### [Data entries]
※ ※ ※

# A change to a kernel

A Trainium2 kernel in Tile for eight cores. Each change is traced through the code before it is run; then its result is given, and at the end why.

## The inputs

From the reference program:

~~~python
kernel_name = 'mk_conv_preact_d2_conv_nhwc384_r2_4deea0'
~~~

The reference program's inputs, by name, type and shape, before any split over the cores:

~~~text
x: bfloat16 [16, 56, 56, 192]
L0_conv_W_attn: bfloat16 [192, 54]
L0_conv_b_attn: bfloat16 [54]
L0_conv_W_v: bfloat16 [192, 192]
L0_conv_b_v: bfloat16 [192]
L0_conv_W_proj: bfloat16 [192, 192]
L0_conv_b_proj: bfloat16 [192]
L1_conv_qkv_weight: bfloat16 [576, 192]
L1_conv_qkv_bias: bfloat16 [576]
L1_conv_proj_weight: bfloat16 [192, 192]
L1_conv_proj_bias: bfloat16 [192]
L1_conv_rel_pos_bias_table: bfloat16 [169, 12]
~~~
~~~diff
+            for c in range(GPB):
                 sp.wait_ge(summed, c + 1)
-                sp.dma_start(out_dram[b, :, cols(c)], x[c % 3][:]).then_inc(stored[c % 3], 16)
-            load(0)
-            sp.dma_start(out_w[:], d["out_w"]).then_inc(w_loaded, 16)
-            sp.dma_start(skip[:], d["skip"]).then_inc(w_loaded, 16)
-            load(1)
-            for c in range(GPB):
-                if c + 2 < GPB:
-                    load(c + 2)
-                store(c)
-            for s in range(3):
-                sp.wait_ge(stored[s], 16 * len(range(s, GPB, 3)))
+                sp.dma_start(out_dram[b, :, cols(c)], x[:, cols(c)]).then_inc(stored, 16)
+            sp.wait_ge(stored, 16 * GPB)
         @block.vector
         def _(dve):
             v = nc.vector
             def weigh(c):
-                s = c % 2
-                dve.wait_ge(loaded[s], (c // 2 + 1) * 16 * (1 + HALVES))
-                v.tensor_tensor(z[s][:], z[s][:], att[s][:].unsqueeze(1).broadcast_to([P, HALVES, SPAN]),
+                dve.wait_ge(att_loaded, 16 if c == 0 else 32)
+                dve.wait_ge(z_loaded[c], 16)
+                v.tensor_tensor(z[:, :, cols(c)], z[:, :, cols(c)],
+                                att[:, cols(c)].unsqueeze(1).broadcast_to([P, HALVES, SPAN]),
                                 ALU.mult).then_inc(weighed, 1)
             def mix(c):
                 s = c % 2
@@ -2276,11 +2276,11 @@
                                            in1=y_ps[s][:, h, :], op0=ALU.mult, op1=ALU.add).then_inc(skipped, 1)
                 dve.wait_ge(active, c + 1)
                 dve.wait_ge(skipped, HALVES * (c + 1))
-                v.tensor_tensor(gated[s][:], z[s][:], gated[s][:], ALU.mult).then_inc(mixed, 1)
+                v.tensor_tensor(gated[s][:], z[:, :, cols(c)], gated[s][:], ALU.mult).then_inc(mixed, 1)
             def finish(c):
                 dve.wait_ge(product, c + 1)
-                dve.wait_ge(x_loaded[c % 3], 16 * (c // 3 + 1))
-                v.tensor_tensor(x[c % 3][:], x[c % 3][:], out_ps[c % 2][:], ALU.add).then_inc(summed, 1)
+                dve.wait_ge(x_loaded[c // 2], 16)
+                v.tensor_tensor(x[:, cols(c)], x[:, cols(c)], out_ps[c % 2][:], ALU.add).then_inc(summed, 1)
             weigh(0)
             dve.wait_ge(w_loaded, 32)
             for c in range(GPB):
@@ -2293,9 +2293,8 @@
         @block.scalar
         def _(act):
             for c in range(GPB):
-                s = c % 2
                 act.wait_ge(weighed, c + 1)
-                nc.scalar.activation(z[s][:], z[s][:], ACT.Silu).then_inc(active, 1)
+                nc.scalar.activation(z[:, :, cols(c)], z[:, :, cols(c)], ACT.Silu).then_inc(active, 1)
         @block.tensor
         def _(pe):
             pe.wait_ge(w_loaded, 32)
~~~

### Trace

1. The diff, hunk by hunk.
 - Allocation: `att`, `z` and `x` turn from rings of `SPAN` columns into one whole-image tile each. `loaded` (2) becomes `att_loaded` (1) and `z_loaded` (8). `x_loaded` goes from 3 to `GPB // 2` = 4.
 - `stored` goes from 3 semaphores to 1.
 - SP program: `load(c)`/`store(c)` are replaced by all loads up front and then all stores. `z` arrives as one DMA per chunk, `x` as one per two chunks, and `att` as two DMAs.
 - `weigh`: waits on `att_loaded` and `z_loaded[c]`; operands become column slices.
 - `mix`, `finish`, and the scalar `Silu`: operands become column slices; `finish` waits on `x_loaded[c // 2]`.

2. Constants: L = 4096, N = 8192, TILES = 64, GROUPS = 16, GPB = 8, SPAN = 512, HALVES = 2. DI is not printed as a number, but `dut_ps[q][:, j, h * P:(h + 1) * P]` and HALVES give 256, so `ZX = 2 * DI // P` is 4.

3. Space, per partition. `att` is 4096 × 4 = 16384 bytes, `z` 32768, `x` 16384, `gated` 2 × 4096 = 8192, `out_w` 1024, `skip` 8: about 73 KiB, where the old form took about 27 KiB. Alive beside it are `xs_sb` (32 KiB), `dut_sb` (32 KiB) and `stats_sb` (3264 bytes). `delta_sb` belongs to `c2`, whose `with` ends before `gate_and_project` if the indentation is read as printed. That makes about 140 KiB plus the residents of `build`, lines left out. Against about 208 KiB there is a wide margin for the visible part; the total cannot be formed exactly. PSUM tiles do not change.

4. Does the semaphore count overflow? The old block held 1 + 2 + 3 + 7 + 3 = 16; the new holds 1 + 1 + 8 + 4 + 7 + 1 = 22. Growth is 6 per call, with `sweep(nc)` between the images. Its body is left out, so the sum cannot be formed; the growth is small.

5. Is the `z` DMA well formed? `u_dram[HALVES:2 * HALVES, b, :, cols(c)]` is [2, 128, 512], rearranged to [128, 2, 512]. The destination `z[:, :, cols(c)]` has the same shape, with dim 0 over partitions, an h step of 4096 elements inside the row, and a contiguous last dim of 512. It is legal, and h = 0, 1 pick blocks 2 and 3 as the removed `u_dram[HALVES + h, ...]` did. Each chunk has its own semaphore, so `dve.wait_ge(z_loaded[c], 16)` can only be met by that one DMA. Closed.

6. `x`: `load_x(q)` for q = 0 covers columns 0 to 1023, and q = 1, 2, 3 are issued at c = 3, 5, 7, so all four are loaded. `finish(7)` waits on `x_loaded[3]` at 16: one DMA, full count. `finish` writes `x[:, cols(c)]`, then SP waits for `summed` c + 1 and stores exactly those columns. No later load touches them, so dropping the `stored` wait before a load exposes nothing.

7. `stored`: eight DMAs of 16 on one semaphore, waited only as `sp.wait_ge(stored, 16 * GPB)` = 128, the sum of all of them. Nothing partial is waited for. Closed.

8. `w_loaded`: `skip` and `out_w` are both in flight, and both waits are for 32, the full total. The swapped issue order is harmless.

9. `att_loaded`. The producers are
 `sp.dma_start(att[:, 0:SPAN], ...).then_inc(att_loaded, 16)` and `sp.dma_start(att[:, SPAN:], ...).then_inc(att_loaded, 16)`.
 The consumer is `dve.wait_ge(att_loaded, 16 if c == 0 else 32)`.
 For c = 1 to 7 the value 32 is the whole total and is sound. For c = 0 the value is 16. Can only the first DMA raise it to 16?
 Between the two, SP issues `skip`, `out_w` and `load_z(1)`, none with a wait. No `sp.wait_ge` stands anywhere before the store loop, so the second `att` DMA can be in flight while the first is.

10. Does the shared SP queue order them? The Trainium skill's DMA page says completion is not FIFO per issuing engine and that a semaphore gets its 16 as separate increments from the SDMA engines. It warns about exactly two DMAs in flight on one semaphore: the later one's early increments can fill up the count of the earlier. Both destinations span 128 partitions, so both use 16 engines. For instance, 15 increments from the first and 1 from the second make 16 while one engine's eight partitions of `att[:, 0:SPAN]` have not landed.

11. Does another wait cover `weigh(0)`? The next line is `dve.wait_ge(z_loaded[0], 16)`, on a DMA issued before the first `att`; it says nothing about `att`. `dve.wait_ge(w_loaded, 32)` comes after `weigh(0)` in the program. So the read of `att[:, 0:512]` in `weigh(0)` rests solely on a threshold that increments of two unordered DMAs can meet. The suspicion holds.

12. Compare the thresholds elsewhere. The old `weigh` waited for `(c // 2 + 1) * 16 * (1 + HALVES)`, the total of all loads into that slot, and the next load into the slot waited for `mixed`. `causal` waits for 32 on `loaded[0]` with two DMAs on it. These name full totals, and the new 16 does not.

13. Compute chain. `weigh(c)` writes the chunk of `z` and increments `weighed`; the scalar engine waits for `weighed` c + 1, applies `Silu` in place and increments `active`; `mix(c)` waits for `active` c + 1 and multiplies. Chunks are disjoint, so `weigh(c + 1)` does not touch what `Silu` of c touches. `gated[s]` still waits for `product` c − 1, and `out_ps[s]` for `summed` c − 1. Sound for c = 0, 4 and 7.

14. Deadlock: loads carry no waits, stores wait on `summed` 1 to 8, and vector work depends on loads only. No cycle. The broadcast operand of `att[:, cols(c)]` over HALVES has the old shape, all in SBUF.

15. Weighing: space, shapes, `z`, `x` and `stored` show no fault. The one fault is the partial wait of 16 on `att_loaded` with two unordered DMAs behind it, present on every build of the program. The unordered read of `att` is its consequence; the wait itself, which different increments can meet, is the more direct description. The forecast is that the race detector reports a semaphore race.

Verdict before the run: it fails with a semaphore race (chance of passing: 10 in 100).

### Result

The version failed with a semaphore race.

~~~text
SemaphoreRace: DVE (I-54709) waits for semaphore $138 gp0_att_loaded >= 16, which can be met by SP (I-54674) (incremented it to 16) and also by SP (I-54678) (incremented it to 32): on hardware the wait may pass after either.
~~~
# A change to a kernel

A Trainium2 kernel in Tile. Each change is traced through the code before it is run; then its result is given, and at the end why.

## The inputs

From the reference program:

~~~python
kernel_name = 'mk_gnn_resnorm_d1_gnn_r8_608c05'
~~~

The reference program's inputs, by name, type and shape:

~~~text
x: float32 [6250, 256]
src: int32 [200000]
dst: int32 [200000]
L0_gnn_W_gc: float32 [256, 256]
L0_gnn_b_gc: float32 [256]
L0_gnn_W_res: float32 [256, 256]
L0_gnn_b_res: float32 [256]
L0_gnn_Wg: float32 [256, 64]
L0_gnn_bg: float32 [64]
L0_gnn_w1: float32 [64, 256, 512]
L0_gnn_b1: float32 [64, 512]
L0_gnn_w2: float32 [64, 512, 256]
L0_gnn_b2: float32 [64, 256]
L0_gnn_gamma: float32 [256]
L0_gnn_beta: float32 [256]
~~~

※ ※ ※

### [TASK REQUIREMENTS]
Which lines above carry the string "goes"? Copy those lines.

### [ANSWER TO THE PROBLEM]
 - Allocation: `att`, `z` and `x` turn from rings of `SPAN` columns into one whole-image tile each. `loaded` (2) becomes `att_loaded` (1) and `z_loaded` (8). `x_loaded` goes from 3 to `GPB // 2` = 4.
 - `stored` goes from 3 semaphores to 1.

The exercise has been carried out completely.